By Sebastian Sprenger / January 6, 2009 at 5:00 AM

While the Air Force was perhaps the most vocal of the services about plans to fight in cyberspace, others also are gearing up for the fight online. The Army, for example, is doing some intense soul-searching about what changes are needed to ensure soldiers can keep the upper hand in future cyber-fights. After a period of introspection, we're told, Army officials plan to start work on a field manual for cyberspace as part of the service's "3" series. The designation indicates the document will have an operational focus.

In a blog entry on the Combined Arms Center Web site, Army Lt. Col. Chip Bircher gave a good overview last month of the ground service's general thinking in the cyberspace realm.

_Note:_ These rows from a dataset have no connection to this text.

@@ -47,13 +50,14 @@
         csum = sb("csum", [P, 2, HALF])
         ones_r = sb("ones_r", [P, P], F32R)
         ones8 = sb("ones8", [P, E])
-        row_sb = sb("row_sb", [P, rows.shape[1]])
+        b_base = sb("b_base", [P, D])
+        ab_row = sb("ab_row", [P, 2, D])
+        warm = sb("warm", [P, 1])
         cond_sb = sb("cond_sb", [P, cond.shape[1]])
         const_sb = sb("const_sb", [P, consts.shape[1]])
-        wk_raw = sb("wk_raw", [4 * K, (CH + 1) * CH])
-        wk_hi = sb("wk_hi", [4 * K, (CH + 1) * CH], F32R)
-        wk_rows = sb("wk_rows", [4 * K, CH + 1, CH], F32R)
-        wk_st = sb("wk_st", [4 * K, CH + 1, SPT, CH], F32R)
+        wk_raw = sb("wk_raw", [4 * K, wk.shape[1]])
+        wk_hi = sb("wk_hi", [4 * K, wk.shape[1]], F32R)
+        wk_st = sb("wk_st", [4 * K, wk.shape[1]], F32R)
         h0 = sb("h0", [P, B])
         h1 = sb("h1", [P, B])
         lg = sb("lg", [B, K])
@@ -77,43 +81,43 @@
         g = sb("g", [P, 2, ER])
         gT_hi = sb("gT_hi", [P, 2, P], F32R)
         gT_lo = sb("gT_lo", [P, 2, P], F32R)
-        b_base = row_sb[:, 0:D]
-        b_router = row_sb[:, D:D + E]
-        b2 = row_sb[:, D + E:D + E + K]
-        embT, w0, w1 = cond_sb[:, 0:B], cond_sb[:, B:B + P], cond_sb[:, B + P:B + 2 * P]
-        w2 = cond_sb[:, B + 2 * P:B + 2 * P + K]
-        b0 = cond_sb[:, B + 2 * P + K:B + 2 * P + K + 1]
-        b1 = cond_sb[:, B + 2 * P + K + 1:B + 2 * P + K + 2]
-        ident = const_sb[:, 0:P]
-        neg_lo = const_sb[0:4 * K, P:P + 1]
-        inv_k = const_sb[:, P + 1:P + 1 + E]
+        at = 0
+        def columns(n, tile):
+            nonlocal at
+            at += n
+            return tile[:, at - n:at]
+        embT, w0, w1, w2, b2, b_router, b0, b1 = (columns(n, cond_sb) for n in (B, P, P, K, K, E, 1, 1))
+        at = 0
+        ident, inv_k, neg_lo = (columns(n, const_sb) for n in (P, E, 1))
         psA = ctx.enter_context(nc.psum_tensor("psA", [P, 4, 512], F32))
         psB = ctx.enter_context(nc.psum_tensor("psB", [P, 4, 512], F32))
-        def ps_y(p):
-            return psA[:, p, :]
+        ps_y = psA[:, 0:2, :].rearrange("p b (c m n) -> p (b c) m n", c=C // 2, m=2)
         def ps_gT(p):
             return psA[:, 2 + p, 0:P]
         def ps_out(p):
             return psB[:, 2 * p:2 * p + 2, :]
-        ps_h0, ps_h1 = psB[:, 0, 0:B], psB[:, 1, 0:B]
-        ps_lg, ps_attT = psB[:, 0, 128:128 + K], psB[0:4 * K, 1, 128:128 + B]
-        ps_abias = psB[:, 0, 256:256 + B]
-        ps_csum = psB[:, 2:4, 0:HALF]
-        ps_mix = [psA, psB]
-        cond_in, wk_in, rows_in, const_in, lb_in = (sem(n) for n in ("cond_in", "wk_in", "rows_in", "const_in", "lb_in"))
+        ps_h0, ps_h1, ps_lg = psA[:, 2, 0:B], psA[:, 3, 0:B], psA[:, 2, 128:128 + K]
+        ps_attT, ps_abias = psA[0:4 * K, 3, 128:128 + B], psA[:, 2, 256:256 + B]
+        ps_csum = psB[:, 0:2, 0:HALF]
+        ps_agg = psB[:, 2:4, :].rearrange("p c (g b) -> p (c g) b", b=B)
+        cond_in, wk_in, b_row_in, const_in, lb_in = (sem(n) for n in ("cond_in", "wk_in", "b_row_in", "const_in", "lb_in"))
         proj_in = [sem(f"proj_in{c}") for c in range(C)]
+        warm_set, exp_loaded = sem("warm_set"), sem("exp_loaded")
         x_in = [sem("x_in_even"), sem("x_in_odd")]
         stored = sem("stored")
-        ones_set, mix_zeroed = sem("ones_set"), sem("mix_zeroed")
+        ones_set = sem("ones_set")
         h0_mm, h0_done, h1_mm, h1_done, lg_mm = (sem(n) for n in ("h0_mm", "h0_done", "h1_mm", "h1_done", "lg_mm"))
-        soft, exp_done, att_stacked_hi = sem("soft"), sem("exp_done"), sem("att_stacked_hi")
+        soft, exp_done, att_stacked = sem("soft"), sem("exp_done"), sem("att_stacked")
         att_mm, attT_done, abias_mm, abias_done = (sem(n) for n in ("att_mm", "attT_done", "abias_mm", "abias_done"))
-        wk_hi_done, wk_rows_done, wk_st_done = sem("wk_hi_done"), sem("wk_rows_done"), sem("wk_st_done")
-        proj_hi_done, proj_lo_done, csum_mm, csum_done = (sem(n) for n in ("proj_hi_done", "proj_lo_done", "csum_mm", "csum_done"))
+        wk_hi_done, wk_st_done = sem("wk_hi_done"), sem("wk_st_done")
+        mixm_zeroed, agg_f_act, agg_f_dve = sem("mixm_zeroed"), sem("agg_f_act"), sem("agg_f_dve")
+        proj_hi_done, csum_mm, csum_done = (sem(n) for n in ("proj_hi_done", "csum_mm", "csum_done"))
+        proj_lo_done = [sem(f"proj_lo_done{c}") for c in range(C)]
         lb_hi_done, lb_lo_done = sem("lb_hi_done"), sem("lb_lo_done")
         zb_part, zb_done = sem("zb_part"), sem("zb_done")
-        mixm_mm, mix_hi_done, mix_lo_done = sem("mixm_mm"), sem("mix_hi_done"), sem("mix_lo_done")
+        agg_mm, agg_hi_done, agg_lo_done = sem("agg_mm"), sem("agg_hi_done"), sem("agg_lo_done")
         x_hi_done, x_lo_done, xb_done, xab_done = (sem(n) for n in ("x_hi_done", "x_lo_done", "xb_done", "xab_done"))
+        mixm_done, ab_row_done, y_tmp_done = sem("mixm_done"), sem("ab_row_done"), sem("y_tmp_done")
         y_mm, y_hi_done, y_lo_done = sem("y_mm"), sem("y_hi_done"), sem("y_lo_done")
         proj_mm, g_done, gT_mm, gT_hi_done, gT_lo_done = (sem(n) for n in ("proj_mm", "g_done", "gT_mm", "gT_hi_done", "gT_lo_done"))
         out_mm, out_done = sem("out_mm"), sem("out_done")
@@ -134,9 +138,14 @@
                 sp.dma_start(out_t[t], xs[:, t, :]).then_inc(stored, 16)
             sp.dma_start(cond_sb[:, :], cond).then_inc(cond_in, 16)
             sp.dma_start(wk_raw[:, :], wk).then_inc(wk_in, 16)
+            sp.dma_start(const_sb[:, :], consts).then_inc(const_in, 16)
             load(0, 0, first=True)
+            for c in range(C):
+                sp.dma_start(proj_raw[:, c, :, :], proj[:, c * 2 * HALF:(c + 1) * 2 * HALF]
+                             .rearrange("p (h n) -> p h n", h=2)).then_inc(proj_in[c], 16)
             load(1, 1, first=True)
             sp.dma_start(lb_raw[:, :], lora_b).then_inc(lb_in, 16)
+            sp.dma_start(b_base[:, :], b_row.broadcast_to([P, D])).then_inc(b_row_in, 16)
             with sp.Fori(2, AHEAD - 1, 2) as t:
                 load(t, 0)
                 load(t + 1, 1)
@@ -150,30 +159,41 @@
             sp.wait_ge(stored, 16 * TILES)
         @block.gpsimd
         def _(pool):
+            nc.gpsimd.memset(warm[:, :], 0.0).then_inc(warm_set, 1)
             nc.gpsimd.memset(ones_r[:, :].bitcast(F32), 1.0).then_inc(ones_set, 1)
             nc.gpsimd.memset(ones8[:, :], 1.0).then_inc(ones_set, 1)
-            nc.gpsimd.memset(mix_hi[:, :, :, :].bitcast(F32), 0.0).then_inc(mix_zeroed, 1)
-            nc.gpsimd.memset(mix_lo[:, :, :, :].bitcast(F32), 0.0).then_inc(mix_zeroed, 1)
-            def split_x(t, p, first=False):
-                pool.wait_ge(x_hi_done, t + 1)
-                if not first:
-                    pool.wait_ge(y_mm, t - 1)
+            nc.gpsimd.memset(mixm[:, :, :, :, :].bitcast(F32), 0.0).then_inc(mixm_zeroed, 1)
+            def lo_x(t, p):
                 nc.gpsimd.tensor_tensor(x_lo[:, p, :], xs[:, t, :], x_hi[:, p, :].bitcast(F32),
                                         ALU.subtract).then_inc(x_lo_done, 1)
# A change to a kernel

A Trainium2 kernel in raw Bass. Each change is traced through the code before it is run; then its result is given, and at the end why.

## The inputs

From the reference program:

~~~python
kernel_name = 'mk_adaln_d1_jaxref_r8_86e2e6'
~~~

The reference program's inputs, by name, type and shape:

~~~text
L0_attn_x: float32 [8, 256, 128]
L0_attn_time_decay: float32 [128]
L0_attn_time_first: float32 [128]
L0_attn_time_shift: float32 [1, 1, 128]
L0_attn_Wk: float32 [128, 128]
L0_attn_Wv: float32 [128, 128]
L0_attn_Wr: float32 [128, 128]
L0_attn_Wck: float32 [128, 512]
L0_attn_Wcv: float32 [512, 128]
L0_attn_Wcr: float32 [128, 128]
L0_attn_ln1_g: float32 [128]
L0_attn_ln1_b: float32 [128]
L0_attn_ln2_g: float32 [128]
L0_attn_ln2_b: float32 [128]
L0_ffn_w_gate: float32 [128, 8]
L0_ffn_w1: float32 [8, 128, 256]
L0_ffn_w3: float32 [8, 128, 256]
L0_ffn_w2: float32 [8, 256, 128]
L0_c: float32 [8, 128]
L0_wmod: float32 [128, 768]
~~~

Bircher is the deputy director, futures, in an organization called the U.S. Army Computer Network Operations & Electronic Warfare Proponent.

We talked to Bircher's boss, Col. Wayne Parks, in November, and he told us service officials had begun deliberations about a dedicated force structure for cyberwarfare.

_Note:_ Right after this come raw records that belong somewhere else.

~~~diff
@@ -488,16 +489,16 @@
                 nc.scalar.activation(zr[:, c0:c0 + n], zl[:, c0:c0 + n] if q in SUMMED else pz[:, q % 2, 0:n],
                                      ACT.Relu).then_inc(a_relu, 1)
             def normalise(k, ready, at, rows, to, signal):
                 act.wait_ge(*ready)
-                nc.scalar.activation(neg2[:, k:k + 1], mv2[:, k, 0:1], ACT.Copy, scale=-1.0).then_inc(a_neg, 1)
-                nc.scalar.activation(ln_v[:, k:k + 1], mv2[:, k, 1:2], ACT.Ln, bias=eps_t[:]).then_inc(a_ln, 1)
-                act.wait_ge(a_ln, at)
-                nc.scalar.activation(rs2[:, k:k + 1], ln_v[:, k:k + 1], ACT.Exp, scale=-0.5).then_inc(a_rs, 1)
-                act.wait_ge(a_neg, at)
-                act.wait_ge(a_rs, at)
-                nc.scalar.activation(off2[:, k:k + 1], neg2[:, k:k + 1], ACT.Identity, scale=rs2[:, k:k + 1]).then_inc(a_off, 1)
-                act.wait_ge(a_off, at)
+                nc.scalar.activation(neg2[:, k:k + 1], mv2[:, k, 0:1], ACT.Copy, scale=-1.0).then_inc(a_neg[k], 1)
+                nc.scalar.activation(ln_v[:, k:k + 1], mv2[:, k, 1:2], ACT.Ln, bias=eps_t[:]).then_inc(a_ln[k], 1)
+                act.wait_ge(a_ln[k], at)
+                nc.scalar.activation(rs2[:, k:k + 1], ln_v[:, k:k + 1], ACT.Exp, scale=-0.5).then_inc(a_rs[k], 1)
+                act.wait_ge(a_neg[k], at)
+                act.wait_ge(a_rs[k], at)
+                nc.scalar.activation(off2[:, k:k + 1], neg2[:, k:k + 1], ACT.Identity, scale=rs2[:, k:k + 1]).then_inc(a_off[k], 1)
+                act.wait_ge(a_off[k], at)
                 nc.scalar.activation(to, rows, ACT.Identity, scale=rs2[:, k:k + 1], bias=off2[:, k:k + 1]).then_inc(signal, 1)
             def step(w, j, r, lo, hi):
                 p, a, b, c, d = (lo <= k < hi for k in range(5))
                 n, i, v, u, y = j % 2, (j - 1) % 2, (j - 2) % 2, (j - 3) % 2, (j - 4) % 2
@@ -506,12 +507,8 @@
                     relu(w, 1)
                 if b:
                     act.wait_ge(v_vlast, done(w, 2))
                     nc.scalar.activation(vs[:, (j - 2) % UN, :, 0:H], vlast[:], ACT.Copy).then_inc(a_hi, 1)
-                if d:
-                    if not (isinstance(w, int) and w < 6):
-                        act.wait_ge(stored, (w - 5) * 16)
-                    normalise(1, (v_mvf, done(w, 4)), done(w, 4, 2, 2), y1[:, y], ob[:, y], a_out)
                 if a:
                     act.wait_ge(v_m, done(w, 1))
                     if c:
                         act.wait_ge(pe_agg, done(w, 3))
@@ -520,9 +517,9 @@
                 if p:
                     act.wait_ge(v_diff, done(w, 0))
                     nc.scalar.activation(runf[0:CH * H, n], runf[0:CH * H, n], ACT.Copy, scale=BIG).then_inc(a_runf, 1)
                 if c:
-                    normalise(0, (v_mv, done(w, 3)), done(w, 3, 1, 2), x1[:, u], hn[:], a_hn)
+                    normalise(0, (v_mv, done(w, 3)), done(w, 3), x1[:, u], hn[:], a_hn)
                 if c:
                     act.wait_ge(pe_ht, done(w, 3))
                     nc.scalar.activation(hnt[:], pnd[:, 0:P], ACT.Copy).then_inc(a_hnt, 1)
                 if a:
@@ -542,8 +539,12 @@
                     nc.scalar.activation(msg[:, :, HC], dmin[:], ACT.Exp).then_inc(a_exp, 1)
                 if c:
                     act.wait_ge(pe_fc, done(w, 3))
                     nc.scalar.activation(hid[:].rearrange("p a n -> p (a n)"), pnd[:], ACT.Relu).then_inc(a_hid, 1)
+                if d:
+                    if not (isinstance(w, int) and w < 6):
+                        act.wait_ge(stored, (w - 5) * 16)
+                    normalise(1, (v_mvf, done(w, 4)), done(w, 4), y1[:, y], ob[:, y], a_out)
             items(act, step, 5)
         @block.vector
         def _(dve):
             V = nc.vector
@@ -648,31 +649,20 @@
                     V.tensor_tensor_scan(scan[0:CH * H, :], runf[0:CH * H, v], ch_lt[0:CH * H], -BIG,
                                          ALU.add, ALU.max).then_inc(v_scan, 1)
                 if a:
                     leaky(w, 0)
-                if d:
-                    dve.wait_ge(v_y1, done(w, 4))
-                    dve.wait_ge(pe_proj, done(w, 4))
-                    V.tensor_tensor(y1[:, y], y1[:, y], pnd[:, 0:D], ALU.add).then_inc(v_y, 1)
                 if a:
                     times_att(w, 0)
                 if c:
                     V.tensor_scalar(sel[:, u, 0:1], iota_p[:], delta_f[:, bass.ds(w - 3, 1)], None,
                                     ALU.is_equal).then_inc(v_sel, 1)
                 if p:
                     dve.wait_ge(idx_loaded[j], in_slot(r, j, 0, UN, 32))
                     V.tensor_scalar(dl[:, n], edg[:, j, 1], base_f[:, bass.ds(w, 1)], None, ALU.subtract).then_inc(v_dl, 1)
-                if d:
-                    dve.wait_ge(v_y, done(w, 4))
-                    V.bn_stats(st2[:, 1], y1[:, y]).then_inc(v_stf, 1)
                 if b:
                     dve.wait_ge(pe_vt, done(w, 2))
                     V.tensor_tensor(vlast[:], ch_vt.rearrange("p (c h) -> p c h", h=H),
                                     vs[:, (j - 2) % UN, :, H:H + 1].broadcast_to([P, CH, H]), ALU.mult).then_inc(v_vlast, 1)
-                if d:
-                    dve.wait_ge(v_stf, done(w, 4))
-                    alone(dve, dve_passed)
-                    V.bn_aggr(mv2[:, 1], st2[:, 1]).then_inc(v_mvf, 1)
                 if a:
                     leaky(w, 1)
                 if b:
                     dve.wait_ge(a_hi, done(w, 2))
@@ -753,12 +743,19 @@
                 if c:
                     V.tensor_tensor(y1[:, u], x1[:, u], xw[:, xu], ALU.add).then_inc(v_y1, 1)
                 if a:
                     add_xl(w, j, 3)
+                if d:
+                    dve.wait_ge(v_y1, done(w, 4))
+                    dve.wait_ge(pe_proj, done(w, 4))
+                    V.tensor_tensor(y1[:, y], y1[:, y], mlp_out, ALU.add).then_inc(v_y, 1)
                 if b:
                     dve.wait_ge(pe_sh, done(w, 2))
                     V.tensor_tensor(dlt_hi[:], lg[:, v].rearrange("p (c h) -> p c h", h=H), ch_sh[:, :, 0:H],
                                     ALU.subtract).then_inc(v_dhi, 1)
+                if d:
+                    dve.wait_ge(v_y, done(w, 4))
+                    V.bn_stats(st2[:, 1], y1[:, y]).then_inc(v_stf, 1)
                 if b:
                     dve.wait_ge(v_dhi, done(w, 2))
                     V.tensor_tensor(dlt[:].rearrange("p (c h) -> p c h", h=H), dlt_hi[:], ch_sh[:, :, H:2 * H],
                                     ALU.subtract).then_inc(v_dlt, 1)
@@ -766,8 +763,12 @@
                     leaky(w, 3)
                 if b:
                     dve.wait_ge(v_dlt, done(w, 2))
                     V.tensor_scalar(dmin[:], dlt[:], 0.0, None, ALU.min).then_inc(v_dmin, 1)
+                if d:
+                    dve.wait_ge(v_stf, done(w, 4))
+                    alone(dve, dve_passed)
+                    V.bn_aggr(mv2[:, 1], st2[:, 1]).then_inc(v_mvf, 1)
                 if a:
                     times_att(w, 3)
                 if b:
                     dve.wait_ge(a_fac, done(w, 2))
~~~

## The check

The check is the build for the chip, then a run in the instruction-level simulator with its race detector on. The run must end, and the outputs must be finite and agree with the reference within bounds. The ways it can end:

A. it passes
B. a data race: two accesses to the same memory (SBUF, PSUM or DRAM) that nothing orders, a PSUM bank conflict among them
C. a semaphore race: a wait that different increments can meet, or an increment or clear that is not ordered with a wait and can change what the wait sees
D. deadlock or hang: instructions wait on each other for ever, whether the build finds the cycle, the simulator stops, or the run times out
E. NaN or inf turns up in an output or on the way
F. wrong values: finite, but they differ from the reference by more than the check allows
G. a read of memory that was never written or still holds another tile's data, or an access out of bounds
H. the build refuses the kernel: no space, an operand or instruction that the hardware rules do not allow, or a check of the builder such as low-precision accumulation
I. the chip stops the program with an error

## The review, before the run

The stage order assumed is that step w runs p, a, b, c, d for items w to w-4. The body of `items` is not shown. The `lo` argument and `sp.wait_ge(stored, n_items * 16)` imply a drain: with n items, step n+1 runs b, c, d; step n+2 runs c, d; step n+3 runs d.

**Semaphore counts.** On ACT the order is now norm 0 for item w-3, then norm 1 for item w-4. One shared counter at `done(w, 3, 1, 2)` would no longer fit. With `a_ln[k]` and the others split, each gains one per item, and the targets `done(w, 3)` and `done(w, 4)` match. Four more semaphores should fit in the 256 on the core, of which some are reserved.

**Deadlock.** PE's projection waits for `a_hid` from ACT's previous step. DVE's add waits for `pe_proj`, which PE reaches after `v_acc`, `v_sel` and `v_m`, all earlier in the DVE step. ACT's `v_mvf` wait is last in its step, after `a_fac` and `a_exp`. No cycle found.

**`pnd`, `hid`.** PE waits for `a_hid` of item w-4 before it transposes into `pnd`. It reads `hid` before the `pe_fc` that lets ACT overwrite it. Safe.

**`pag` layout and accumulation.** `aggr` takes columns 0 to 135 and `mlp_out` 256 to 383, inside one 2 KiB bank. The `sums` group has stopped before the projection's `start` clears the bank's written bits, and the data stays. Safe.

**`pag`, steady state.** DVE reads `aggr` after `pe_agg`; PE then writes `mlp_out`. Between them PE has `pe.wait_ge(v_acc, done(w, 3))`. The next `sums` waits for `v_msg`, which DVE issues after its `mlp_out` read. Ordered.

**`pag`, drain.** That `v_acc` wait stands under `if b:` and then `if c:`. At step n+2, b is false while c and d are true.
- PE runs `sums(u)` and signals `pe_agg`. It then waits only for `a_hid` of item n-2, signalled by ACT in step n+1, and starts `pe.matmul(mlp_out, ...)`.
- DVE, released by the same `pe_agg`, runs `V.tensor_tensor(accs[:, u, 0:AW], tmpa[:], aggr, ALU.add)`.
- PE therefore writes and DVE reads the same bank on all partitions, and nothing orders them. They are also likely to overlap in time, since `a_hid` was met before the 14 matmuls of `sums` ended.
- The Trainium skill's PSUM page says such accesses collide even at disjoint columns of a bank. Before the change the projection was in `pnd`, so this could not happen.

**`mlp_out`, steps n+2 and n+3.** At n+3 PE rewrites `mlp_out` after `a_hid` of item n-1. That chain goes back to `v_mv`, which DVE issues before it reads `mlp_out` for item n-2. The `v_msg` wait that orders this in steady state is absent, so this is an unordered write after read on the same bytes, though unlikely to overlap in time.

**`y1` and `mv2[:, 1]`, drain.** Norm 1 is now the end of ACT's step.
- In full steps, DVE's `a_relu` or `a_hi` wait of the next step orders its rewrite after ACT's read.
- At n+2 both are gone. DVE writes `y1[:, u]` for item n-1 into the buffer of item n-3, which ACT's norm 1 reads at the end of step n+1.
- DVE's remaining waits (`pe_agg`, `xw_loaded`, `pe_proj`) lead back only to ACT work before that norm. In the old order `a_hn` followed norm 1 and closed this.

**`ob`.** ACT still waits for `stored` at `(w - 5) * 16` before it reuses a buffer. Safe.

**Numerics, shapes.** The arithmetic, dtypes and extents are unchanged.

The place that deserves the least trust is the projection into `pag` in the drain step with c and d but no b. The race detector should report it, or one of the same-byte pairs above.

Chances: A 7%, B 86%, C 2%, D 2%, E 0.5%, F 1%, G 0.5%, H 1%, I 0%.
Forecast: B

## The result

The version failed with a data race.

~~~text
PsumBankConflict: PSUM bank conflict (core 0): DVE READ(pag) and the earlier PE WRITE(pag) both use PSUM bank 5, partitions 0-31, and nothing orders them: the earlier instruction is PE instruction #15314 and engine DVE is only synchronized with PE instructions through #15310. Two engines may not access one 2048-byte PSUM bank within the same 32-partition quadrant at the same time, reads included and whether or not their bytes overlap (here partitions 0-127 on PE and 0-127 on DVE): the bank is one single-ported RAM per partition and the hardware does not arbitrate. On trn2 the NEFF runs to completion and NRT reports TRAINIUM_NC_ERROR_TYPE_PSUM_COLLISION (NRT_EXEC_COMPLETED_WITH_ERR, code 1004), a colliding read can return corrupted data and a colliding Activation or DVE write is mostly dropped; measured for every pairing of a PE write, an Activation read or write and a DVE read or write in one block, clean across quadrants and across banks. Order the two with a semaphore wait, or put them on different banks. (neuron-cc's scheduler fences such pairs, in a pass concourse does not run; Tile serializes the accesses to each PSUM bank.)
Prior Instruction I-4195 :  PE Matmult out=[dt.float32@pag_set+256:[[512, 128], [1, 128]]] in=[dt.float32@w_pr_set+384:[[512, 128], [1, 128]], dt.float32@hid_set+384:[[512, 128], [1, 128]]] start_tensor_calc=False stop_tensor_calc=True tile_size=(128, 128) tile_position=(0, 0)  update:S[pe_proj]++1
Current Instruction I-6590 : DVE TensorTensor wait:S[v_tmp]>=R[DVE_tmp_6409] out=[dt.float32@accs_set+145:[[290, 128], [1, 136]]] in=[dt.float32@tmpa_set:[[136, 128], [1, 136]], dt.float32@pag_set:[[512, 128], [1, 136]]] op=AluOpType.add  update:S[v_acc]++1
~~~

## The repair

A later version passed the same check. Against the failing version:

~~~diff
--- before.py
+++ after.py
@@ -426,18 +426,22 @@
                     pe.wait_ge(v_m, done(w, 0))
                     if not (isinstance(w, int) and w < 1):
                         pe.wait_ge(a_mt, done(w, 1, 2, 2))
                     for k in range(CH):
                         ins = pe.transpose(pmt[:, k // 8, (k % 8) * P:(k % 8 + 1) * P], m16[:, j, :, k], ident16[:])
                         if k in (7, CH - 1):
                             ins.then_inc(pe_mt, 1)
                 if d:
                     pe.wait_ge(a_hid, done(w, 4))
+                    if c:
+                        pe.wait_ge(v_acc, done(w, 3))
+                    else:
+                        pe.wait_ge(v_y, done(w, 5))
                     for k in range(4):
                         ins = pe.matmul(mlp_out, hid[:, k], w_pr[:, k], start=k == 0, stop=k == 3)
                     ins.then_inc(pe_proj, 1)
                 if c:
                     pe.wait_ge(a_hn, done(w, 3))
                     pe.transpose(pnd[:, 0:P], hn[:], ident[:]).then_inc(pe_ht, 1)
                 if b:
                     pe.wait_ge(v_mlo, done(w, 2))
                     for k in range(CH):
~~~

In his blog post, Bircher cites the cyber attacks on Estonia (2007) and in Georgia last summer -- both were allegedly carried out by Russians -- as examples of the types of clashes U.S. forces might face in the near future.

"Cyber attacks prior to the introduction of conventional Russian military forces ((into Georgia)) were in many respects analogous to deep strikes against key infrastructure which set the conditions for a successful Russian ground invasion," he wrote.

This stark assessment of Russian military cyberwar power during the spat with the former Soviet republic is noteworthy, by the way. So far, experts have concluded the cyber attacks were merely aimed at defacing Georgian government Web sites and that there was no link to military action on the ground.